『Zola ゾラ』© 2021 Bird of Paradise. All Rights Reserved

148を数えるTwitter投稿を原作に、注目の女優と女性監督を揃えて、『ミッドサマー』らを代表作に持つスタジオA24が映画化した『Zola ゾラ』。感度の高いリアルストーリーは常に危なげで、「友だち格差」の現実にじわじわと切り込んでいく怖さもある。刺激が欲しい方にオススメの今どき感満載の映画です。

 

拡散されたリアル・ストーリーを映画化


アメリカ生まれの映画『Zola ゾラ』は冒頭から主人公のゾラが「私とこの子の話、聞きたい?」と、もったいぶってきます。好奇心もくすぐられます。乗っかったら、次々とスクロールしていきたくなるような感覚を覚える展開です。

『Zola ゾラ』© 2021 Bird of Paradise. All Rights Reserved

それもそのはず。デトロイトに住む一般女性で、職業ストリッパーのアザイア“ゾラ”キングが自らの実体験をTwitterに投稿した148を数える“つぶやき”から生まれたリアル・ストーリーなのです。投稿された2015年当時、それは瞬く間に拡散され、ネット上では「ストリッパー・サーガ」と呼ばれたそう。ただし、単なる淫らでヤバい話だけに終わらなかったから「サーガ(=叙事詩)」と称されるほど神格化され、『ミッドサマー』ら若者の感性をくすぐる作品が得意なスタジオA24によって、こうして映画化されるに至るわけです。

映画『Zola ゾラ』のテーマは率直に言うと、友達間で差を持ち合わせた「女の友だち格差」の現実です。育った環境なのか、人種の違いなのか、埋められない溝があることに気づかされる瞬間の“あるある”が描かれています。

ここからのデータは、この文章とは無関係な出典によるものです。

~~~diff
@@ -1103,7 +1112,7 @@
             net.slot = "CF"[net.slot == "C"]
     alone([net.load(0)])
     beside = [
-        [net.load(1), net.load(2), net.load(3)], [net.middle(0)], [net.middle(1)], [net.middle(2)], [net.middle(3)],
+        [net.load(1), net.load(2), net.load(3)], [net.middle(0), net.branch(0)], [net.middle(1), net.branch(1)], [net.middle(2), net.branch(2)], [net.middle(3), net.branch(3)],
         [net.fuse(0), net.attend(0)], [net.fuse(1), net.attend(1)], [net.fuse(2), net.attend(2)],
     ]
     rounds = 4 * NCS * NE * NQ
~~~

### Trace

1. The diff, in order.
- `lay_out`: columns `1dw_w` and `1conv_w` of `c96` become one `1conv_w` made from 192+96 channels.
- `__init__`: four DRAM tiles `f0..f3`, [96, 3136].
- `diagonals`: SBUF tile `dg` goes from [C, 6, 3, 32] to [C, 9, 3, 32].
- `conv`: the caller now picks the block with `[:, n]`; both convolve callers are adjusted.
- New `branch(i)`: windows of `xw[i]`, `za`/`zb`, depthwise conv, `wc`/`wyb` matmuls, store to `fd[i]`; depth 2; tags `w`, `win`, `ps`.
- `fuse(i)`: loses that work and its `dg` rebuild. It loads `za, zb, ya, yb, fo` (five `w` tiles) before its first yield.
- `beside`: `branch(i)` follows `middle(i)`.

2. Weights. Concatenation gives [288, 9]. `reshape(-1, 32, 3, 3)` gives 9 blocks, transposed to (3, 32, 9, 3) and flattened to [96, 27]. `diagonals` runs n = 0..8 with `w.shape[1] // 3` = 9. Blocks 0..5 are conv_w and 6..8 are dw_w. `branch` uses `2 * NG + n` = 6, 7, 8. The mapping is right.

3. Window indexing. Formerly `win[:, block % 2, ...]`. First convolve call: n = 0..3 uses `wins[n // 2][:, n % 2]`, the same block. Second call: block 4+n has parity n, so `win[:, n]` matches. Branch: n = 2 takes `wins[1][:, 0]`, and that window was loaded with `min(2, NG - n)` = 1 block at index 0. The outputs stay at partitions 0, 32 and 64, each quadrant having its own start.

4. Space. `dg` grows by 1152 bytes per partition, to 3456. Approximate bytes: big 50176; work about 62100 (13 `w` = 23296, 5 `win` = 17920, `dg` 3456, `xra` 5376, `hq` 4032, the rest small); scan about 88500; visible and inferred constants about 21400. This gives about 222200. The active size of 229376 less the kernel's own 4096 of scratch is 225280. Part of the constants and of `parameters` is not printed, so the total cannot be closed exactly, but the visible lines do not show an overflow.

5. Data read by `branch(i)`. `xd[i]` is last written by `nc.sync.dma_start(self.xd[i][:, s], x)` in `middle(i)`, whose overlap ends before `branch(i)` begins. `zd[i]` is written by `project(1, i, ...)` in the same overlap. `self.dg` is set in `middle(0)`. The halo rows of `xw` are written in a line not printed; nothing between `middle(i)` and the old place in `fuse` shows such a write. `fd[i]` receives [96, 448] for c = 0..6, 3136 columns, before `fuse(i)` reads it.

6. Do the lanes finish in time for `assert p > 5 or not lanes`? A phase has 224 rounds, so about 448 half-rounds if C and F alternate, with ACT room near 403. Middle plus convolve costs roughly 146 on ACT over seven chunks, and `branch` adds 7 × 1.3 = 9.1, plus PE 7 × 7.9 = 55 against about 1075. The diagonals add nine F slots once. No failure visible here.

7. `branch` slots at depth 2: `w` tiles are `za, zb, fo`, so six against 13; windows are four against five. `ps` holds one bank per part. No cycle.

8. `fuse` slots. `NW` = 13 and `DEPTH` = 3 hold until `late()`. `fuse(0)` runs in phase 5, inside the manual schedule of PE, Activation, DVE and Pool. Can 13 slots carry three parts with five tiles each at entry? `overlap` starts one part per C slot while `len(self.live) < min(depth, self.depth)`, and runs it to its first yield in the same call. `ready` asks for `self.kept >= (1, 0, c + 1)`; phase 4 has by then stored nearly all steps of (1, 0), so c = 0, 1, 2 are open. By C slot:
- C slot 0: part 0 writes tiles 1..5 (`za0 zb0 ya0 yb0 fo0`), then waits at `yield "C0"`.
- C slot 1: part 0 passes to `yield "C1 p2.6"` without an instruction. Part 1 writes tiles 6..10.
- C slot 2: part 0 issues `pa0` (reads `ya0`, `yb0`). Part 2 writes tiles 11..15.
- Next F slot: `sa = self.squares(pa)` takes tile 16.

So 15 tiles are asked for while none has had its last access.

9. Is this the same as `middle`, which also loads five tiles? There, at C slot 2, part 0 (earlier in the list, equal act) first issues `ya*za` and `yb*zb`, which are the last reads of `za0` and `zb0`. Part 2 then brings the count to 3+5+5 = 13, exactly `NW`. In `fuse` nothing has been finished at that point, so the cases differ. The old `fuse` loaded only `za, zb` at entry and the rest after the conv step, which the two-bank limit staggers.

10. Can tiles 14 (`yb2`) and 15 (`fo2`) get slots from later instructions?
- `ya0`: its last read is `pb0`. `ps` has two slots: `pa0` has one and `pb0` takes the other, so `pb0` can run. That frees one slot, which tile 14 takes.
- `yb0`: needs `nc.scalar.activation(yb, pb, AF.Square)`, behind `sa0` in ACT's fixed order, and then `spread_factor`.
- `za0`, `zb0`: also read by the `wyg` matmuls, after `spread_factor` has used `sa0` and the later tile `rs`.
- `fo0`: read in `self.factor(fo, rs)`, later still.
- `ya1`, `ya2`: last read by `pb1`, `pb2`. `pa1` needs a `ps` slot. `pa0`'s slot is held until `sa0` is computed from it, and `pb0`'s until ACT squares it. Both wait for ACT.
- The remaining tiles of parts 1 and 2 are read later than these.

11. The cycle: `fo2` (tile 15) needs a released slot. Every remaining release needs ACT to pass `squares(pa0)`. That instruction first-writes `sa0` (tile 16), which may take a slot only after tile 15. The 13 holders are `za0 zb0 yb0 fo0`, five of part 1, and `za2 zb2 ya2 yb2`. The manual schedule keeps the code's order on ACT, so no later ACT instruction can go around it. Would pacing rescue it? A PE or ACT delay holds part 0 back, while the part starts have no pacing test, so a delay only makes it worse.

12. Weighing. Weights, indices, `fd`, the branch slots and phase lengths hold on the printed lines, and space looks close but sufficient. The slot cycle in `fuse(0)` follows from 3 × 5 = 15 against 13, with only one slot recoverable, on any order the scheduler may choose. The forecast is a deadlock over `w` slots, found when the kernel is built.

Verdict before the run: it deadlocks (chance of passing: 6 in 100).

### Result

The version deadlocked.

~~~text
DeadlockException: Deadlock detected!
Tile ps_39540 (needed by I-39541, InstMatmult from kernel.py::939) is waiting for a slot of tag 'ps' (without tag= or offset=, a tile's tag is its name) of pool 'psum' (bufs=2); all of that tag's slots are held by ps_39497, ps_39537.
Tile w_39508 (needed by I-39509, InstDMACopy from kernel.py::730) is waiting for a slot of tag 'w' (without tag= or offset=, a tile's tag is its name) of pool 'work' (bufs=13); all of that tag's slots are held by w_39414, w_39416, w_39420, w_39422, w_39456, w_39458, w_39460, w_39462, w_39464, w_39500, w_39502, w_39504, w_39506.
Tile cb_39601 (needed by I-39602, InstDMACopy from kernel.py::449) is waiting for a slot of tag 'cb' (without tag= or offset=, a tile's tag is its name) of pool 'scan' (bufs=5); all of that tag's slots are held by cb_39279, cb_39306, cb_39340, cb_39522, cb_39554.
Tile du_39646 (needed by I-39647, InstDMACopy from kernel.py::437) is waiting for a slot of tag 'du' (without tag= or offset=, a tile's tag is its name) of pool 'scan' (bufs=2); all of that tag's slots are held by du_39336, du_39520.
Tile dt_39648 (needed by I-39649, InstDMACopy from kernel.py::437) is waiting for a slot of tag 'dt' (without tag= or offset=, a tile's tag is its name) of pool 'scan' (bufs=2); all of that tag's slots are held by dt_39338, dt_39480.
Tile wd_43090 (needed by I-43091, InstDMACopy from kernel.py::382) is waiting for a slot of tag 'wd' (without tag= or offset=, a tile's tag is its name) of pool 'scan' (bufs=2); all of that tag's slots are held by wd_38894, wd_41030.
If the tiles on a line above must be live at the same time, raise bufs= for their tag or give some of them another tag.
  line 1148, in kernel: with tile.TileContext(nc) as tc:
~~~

『Zola ゾラ』© 2021 Bird of Paradise. All Rights Reserved

ゾラが格差を感じた彼女は、自分と同じ職業のストリップダンサーのステファニです。ある日、2人は出会い、導かれるままフロリダ州タンパ行きの旅に誘われ、はじめはまるで恋に落ちたように高揚感に満ちています。意気投合してしまう相手に対して「友だちになれそう!」と思うことも、そもそもあるある。

タンパで手っ取り早く大金を稼ごうと思ったゾラでしたが、とんでもない目に遭う48時間が始まります。友だちステファニとの格差も広がっていきます。ゾラは黒人女性、ステファニは白人女性という見た目による違いではなく、荷物の大きさだったり、人間関係の築き方だったり、違いの感じ方は意外と見えにくいところに潜んでいるから厄介です。